De uns anos pra cá temos falado muito em “modernidade líquida”. A grosso modo, é a definição do mundo moderno como algo em processo de transição e fluidez. O enorme fluxo de informações, a possibilidade de aprendizado e conhecimento faz com que o ser humano moderno seja tudo, menos estático. Vai daí a história de LÍQUIDO. O que é líquido se move, flui, não para nunca.
Mais recentemente, o recém-falecido sociólogo Zygmunt Bauman expandiu o conceito, falando especificamente de amores líquidos e como as nossas relações são efêmeras, como os laços são superficiais. E eu, do alto de meu não-diploma de sociologia, da minha completa falta de academicismo no assunto, me permito discordar um tanto. Pode ser que como sociedade a gente caminhe pra isso, mas como indivíduo, dá pra não ser, se a gente quiser.

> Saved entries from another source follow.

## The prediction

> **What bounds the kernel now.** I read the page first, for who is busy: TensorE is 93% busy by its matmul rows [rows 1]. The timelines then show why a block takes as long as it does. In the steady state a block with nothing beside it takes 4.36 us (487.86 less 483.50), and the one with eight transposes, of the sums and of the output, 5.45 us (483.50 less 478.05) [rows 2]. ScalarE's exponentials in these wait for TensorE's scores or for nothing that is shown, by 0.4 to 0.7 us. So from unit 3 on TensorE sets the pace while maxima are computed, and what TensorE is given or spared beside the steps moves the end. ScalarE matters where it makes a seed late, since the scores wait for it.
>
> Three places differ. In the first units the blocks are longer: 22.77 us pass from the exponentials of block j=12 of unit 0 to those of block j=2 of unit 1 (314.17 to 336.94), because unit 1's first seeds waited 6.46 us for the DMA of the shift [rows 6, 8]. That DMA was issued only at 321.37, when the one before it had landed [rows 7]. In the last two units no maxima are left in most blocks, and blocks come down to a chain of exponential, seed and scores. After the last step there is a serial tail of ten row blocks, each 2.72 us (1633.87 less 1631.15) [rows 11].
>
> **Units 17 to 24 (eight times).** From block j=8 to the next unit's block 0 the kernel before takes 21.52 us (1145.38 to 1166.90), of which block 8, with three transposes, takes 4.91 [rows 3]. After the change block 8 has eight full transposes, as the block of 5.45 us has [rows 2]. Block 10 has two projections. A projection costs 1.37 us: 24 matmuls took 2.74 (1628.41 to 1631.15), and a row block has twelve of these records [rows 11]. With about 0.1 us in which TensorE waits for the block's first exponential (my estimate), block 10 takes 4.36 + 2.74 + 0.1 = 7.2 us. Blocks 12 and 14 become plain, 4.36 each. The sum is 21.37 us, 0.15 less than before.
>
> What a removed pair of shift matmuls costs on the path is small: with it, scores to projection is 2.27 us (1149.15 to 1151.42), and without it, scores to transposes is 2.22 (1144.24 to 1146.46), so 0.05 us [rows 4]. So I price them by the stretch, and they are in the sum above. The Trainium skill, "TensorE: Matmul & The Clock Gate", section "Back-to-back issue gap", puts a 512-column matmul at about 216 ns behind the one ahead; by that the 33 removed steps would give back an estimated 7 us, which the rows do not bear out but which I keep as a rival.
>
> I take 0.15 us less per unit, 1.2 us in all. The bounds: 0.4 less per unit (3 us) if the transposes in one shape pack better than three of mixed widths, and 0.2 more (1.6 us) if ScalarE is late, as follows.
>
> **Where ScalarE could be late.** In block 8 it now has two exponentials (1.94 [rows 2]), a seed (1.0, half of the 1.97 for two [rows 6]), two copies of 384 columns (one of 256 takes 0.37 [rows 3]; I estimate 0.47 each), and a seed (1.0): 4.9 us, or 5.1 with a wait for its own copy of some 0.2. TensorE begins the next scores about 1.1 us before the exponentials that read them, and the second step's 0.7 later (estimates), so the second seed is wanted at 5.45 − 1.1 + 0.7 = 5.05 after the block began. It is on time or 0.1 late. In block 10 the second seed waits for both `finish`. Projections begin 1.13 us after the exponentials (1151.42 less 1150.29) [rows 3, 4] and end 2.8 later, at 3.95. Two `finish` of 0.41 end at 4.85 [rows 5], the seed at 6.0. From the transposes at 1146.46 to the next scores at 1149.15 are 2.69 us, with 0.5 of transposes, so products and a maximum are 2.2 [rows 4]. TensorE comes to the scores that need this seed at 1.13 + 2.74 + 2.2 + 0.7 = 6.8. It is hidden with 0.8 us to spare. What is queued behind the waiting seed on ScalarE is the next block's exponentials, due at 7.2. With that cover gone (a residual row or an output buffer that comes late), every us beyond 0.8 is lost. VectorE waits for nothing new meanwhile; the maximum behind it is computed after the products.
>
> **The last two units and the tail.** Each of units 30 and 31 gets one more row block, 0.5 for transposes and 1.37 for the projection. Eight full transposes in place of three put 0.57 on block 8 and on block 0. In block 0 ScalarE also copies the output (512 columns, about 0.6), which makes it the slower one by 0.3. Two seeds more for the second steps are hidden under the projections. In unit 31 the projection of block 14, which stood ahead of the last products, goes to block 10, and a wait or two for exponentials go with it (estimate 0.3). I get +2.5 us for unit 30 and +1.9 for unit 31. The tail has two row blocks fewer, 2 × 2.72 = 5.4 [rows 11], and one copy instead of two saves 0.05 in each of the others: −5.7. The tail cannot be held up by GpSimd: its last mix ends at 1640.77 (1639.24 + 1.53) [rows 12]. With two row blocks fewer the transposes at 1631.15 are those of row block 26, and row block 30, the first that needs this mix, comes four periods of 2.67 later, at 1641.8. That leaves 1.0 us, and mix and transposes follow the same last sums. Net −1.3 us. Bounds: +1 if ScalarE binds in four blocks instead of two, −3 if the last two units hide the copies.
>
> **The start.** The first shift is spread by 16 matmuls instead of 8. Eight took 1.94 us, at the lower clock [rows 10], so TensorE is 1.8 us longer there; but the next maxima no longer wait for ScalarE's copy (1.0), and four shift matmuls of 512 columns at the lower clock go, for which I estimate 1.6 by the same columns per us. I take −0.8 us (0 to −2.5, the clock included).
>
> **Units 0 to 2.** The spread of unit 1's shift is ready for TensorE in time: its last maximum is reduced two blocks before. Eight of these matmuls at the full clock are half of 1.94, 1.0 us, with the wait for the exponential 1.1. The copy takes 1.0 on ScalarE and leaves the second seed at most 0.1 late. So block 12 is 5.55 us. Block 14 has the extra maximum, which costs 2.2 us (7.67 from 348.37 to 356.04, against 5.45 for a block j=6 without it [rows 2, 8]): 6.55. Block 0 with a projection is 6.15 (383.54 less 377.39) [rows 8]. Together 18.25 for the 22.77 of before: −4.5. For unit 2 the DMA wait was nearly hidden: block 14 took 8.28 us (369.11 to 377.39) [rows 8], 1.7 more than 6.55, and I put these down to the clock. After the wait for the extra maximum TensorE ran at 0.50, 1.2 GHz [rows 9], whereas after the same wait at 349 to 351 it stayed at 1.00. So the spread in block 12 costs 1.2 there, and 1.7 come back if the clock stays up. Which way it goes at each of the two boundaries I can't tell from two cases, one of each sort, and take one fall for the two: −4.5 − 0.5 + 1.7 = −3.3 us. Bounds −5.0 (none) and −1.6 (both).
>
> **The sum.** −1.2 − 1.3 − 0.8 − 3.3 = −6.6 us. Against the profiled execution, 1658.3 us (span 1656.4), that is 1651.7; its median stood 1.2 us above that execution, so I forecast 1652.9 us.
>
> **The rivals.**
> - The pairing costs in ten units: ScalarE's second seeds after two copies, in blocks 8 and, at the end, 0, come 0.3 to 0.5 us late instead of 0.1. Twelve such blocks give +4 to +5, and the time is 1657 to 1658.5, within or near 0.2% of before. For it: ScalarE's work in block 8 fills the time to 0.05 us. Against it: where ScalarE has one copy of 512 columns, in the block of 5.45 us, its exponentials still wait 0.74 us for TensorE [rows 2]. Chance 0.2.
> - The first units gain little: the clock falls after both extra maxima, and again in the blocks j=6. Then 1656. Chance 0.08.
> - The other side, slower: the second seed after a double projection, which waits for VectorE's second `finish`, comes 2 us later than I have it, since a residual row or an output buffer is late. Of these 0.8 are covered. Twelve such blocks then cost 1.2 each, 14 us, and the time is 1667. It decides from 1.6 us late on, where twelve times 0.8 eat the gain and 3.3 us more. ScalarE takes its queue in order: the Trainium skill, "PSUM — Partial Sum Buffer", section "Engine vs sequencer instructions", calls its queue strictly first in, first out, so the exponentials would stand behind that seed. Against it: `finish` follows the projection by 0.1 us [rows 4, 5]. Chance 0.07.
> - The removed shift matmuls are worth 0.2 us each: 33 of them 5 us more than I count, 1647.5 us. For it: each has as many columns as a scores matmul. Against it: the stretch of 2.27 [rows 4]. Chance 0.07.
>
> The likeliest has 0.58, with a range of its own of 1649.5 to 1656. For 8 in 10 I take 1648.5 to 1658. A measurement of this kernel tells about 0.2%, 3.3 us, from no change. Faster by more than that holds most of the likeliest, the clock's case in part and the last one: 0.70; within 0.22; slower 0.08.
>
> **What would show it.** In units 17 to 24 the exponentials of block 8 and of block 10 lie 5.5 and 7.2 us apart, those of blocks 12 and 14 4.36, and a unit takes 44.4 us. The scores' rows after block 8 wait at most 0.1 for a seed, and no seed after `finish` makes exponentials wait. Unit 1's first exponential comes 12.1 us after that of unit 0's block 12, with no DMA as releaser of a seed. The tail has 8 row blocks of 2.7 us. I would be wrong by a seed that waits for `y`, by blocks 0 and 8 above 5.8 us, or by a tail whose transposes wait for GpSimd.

É possível construir laços – a liquidez deles está mais no formato do que na não-permanência. Por exemplo: o casamento tradicional tinha uma cara: um homem, uma mulher, filhos, até que a morte os separe. Em caso de divórcio, era cada um pra um lado e brigas eternas sobre guarda de filhos e pensão. Hoje vejo pessoas que se separam e conseguem se manter amigos ou sócios em um negócio. Entendem que a relação acabou, mas que permanece algum tipo de amor ali, que não é o amor romântico da paixão, mas um laço profundo, que liga essas pessoas de alguma maneira. Claro que se o relacionamento acaba com traição, ofensa, é difícil que continue a amizade, mas se ele apenas acabou, por que não?

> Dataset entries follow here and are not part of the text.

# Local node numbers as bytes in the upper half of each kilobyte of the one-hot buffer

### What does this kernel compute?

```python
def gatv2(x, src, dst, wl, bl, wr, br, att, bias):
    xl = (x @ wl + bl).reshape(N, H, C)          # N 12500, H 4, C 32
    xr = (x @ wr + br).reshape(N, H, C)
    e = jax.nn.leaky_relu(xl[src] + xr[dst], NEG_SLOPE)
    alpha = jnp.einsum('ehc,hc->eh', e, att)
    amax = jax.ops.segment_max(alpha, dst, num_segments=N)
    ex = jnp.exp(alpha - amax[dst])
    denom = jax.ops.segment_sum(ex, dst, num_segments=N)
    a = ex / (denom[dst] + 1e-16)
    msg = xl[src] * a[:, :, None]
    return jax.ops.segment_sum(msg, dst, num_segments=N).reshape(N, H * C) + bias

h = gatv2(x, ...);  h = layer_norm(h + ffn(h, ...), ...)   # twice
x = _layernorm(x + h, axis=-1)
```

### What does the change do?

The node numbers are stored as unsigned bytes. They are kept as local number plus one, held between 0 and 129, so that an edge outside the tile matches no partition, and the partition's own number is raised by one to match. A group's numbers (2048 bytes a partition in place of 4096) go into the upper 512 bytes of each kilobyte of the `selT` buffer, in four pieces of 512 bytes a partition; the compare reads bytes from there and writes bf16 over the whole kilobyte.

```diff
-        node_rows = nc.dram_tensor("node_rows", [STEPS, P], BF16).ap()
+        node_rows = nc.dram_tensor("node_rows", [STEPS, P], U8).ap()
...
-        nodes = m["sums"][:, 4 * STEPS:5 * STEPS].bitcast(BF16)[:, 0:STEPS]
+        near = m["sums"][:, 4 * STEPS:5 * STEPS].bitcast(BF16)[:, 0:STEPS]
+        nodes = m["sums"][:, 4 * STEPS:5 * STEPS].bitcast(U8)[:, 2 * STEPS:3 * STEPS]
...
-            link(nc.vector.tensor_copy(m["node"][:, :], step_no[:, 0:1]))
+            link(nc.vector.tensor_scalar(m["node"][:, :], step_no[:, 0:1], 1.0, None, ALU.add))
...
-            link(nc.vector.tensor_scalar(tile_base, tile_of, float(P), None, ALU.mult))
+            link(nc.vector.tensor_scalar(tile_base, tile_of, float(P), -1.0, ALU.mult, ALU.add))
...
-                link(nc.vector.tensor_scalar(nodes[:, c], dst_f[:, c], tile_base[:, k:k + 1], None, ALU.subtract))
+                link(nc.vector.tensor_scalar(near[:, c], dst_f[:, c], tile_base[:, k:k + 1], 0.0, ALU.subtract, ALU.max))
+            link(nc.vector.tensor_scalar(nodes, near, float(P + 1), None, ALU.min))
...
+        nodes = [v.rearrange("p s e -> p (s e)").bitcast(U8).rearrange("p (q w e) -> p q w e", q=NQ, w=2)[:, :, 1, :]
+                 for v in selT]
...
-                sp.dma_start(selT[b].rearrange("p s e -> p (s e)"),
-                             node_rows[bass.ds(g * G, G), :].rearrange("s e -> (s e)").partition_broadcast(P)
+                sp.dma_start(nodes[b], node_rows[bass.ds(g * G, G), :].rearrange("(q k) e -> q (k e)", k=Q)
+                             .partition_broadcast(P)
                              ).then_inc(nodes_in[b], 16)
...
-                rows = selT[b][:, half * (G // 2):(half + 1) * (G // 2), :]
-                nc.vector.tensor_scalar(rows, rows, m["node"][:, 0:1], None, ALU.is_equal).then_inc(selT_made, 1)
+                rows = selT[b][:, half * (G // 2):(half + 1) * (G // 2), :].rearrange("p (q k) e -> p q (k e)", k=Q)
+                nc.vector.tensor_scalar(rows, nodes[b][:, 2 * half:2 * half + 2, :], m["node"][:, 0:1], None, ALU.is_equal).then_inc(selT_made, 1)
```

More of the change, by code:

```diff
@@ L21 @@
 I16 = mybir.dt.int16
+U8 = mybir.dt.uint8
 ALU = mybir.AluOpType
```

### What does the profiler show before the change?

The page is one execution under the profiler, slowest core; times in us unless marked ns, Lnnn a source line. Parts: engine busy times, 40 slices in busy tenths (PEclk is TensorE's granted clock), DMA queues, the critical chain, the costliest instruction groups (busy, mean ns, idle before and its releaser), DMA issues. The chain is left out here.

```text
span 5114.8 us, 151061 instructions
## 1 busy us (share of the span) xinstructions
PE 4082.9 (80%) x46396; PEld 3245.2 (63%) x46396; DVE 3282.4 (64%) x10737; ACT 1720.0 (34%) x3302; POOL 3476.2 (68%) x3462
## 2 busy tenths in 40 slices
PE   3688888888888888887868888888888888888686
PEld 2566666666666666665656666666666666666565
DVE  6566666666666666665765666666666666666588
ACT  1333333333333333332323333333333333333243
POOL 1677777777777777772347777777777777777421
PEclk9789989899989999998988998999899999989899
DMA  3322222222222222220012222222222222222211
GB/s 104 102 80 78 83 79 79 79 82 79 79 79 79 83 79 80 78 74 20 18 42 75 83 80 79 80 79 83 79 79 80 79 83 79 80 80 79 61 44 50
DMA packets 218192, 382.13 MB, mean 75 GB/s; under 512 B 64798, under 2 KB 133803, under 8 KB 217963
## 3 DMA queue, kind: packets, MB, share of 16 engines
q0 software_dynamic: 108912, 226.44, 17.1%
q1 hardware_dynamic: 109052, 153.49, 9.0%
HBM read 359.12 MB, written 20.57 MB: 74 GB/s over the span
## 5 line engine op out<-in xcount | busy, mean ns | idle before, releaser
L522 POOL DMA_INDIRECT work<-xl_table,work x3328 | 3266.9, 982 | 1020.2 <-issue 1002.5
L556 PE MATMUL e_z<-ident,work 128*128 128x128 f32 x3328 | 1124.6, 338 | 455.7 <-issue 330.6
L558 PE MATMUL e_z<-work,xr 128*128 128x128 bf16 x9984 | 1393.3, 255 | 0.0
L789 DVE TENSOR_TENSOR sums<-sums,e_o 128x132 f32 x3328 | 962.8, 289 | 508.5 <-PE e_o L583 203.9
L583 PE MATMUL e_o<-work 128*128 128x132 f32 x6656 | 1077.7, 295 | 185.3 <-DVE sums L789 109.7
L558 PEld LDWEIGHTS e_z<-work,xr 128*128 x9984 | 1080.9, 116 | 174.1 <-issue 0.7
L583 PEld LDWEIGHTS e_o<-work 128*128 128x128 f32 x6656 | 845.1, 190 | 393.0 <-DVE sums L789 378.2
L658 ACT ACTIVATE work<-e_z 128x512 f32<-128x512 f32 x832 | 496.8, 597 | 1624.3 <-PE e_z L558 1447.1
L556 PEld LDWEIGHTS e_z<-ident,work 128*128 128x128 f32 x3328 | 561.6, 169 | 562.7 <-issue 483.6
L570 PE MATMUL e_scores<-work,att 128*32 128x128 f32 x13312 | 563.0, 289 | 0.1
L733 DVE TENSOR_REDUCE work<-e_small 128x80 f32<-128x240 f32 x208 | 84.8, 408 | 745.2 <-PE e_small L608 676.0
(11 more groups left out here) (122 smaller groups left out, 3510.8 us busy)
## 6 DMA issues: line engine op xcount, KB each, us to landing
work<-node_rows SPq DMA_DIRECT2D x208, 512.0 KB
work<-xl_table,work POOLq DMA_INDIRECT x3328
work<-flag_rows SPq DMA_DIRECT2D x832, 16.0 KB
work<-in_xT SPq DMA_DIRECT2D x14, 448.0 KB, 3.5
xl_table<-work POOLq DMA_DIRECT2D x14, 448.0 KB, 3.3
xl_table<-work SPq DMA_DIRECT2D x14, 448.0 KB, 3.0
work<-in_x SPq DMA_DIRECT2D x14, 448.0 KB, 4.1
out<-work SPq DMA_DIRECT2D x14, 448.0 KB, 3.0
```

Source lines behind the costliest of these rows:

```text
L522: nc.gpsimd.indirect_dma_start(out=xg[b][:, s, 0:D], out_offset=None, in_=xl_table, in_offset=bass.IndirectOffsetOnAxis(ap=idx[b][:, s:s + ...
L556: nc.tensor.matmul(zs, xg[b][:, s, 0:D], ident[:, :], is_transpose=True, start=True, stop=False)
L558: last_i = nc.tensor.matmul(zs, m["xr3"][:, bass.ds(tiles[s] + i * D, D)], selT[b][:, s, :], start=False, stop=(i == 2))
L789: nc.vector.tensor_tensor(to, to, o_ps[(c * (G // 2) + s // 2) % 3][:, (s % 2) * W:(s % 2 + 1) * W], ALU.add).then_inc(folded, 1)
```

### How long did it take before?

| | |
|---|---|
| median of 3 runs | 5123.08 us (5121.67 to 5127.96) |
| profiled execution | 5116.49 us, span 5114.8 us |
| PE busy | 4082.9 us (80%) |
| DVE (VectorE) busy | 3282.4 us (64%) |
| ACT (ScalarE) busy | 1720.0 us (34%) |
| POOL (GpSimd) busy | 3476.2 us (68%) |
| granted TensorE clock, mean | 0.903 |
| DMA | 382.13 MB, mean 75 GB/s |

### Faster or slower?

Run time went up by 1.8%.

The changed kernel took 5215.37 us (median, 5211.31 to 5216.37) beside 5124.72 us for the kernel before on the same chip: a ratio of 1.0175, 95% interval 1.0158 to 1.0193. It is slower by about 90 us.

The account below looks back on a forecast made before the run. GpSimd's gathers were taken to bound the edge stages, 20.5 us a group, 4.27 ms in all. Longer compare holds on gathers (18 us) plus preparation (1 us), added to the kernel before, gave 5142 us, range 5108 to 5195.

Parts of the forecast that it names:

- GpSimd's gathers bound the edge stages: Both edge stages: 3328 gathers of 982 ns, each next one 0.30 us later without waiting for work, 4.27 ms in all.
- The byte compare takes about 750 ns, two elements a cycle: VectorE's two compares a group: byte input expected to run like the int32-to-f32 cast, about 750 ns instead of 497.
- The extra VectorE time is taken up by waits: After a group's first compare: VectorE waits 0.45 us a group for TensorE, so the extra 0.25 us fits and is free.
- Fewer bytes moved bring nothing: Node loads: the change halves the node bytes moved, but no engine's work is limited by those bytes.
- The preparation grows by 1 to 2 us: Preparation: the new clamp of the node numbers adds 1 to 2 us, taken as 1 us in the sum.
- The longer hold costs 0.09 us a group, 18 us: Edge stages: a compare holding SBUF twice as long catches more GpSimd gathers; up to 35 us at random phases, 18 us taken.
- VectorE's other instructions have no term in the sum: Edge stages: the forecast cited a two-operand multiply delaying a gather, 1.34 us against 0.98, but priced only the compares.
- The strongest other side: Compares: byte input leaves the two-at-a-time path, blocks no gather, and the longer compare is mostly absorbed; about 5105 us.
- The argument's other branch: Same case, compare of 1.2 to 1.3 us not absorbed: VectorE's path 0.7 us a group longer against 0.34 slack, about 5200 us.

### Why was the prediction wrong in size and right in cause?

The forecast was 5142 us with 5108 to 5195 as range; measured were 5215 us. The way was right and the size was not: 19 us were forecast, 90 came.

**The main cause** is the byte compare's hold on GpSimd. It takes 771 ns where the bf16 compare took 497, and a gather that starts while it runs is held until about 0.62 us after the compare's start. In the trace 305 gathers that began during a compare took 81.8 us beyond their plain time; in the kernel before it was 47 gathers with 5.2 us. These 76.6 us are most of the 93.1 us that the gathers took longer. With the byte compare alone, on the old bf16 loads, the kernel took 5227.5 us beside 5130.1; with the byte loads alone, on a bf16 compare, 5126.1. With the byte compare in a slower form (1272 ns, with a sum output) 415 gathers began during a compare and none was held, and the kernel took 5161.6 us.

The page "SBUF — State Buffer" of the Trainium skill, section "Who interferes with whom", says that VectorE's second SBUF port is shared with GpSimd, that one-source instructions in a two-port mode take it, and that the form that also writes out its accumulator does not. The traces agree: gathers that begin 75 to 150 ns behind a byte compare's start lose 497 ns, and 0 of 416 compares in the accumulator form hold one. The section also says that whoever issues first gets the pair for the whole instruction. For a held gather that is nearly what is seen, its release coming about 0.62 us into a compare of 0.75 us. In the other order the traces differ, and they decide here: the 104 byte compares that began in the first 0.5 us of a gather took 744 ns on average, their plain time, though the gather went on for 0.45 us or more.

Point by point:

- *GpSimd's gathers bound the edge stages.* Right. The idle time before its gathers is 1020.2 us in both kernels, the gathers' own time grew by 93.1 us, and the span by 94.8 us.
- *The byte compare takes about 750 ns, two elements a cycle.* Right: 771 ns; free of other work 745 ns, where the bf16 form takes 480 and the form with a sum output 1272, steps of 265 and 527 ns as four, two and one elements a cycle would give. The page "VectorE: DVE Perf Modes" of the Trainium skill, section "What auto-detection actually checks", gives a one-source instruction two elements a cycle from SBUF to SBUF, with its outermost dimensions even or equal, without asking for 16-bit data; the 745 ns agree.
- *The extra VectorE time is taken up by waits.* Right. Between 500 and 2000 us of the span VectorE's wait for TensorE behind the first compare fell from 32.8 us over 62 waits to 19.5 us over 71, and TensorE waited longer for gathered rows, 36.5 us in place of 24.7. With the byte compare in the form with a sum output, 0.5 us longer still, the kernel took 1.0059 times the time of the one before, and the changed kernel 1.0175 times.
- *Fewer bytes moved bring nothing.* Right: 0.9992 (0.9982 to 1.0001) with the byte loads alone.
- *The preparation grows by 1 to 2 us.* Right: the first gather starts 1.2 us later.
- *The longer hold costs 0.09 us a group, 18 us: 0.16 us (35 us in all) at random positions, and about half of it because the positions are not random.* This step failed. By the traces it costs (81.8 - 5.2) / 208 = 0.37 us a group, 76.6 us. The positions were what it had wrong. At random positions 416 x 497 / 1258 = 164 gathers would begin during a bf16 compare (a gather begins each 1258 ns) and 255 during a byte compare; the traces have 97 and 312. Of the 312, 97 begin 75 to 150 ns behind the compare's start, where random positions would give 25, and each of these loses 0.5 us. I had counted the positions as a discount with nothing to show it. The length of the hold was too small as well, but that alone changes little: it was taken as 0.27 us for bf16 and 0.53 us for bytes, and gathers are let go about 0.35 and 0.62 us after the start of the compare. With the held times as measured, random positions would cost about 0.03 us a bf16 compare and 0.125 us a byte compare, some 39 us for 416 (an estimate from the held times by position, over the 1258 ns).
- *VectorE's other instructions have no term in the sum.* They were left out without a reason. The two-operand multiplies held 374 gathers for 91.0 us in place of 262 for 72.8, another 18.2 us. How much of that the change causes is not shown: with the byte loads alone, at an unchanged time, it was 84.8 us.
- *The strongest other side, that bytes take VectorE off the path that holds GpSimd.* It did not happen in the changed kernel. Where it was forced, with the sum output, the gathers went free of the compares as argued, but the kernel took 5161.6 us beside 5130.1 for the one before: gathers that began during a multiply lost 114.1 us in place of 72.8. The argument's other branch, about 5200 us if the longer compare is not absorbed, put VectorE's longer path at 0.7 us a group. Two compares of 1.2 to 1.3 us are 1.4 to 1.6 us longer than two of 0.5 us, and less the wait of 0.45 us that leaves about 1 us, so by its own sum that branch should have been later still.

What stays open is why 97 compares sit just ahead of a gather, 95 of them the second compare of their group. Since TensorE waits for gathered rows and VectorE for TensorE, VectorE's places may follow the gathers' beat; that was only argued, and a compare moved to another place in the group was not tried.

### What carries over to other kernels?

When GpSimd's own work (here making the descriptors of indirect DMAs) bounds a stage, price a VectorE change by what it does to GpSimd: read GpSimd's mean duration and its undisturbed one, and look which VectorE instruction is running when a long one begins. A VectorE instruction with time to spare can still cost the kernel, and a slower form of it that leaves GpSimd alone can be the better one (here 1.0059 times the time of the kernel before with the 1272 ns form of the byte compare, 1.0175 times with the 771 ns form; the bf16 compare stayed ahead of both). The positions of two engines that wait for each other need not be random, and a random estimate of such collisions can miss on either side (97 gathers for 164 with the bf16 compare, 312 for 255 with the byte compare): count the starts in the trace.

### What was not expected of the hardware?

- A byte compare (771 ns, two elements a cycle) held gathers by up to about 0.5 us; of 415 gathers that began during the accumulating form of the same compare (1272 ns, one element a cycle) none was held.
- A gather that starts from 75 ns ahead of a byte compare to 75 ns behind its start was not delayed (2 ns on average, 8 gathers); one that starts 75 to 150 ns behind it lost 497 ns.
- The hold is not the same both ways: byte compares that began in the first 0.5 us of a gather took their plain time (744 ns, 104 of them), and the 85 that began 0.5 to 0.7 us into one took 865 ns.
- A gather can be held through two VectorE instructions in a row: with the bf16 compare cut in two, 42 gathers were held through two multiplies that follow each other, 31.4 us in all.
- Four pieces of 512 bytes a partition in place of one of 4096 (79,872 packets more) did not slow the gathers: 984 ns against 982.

Por que a gente fala que o relacionamento deu errado, quando ele termina? E se ele existiu durante um período, e se transformou?
Pode ter dado certo durante um tempo, e apenas acabou (ou mudou). A liquidez é a transformação do amor, e não a superficialidade de pegações de tinder que alguns insistem em manter. Conheço muita gente que prefere nunca se ligar a ninguém, que nunca se coloca em posição vulnerável, que tenta controlar tudo que vive e sente. Que triste controlar tudo. Que triste achar que tudo está sob seu poder e controle, e ver os sentimentos ficando cada vez mais longe.
Amar é estar vulnerável, não é? É permitir que a outra pessoa se aproxime, permitir que você chegue perto do outro. Deixar que o outro veja suas falhas e enxergar as da outra pessoa. E amar, com as falhas e tudo.
E quando termina, se termina, entender que mudou, que passou – e que o amor pode continuar, de outro jeito, que não envolve romance, paixão, e sim um respeito pelo outro – amar é respeitar. É fazer o que foi combinado, não magoar o outro e não magoar a si mesmo. Falar a verdade, ouvir o que o outro tem a dizer, deixar o coração se encher, se partir e encher de novo.
C.S. Lewis, um autor que amo, escreveu o seguinte:
“Amar é estar vulnerável. Ame qualquer coisa e seu coração será esmagado, e possivelmente quebrado. Se você quer ter certeza que ele fique intacto, não o entregue a ninguém – nem mesmo a um animal de estimação. Embrulhe-o cuidadosamente com passatempos e luxos; evite todos os envolvimentos. Tranque-o a salvo no baú de seu egoísmo. Mas nesse caixão, a salvo, no escuro, imóvel, sem ar, seu coração vai mudar. Não estará quebrado: se tornará inquebrável, impenetrável, sem esperanças, irrecuperável. Amar é estar vulnerável”.
Vamos amar e deixar nossos corações respirarem.